- Eli Lilly is making a bet on radiopharmaceutical drugs for cancer, announcing Tuesday a deal to buy Point Biopharma and its pipeline of experimental therapies for approximately $1.4 billion.
- Per acquisition terms, Lilly will pay $12.50 per Point share, a premium of about 87% to what the biotechnology company’s stock closed at Monday. The companies expect their deal to close “near the end” of this year.
- Based in Lilly’s home base of Indianapolis, Point specializes in radiopharmaceuticals, which pair a radioisotope with a targeting compound that delivers radiation directly into tumor cells. Recent improvements in manufacturing and supplying the complex treatments have boosted investment in the field, drawing interest from large pharma companies like Lilly as well as new drug startups.
The Point deal appears to be part of a broader plan by Lilly to build a presence in radiopharma drug development.

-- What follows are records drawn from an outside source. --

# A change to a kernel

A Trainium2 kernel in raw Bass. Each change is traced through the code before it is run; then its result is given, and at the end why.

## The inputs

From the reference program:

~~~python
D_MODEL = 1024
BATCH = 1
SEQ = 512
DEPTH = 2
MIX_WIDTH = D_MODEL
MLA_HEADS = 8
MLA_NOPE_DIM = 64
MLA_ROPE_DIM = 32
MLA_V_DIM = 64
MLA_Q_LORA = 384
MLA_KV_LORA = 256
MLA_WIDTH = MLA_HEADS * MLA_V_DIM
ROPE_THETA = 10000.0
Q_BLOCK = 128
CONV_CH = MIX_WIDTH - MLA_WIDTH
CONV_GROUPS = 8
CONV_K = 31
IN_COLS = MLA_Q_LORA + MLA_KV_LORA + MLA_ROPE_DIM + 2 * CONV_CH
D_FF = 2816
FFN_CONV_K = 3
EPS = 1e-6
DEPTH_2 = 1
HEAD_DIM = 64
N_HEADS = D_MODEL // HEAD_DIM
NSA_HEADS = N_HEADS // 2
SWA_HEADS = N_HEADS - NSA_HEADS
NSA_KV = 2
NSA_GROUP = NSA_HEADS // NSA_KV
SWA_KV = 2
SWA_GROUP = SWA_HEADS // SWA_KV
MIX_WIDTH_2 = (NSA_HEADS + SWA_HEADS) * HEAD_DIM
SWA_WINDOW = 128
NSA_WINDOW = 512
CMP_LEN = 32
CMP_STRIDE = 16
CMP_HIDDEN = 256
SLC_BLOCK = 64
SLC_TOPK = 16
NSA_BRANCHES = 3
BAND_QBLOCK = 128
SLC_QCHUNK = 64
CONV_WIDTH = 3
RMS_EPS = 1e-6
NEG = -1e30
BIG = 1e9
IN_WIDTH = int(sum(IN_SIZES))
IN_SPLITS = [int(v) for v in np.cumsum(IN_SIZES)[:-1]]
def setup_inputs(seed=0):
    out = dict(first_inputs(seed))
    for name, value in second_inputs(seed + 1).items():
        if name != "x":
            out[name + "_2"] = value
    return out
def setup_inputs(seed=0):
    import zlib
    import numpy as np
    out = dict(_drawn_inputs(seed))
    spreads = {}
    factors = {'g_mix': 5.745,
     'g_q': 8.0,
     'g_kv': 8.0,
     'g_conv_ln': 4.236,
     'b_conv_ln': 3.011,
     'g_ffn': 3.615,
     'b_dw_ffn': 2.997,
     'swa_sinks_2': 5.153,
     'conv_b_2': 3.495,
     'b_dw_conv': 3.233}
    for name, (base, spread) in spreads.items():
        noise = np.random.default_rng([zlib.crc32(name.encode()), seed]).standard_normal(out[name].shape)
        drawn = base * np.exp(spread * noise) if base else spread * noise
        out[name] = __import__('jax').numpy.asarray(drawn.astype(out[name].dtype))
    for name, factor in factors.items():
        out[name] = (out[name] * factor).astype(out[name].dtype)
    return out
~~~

Jacob Van Naarden, who runs Lilly’s oncology unit, described the acquisition as the “beginning” of his company’s investment in developing “multiple meaningful radioligand medicines for hard-to-treat cancers.”
“Over the past few years, we have seen how well-designed radiopharmaceuticals can demonstrate meaningful results for patients with cancer and rapidly integrate into standards of care, yet the field remains in the early days of the impact it may ultimately deliver,” he said in Lilly’s Oct. 3 statement.
Acquiring Point will give Lilly three clinical-stage drugs, two of which are potential competitors to approved radiopharma therapies sold by Novartis. Results from a Phase 3 trial of the first, a treatment for metastatic castration-resistant prostate cancer, is expected this quarter. The drug is similar in construction to Novartis’ Pluvicto, and analysts are expecting the data to show a roughly comparable benefit.
Point has licensed rights to those two therapies to Lantheus Holdings, however. Evercore ISI analyst Umer Raffat therefore sees Lilly’s interest in Point as tied to the biotech’s earlier-stage drugs, which are aimed at newer therapeutic targets and use a different radioisotope, actinium, to kill cancer cells.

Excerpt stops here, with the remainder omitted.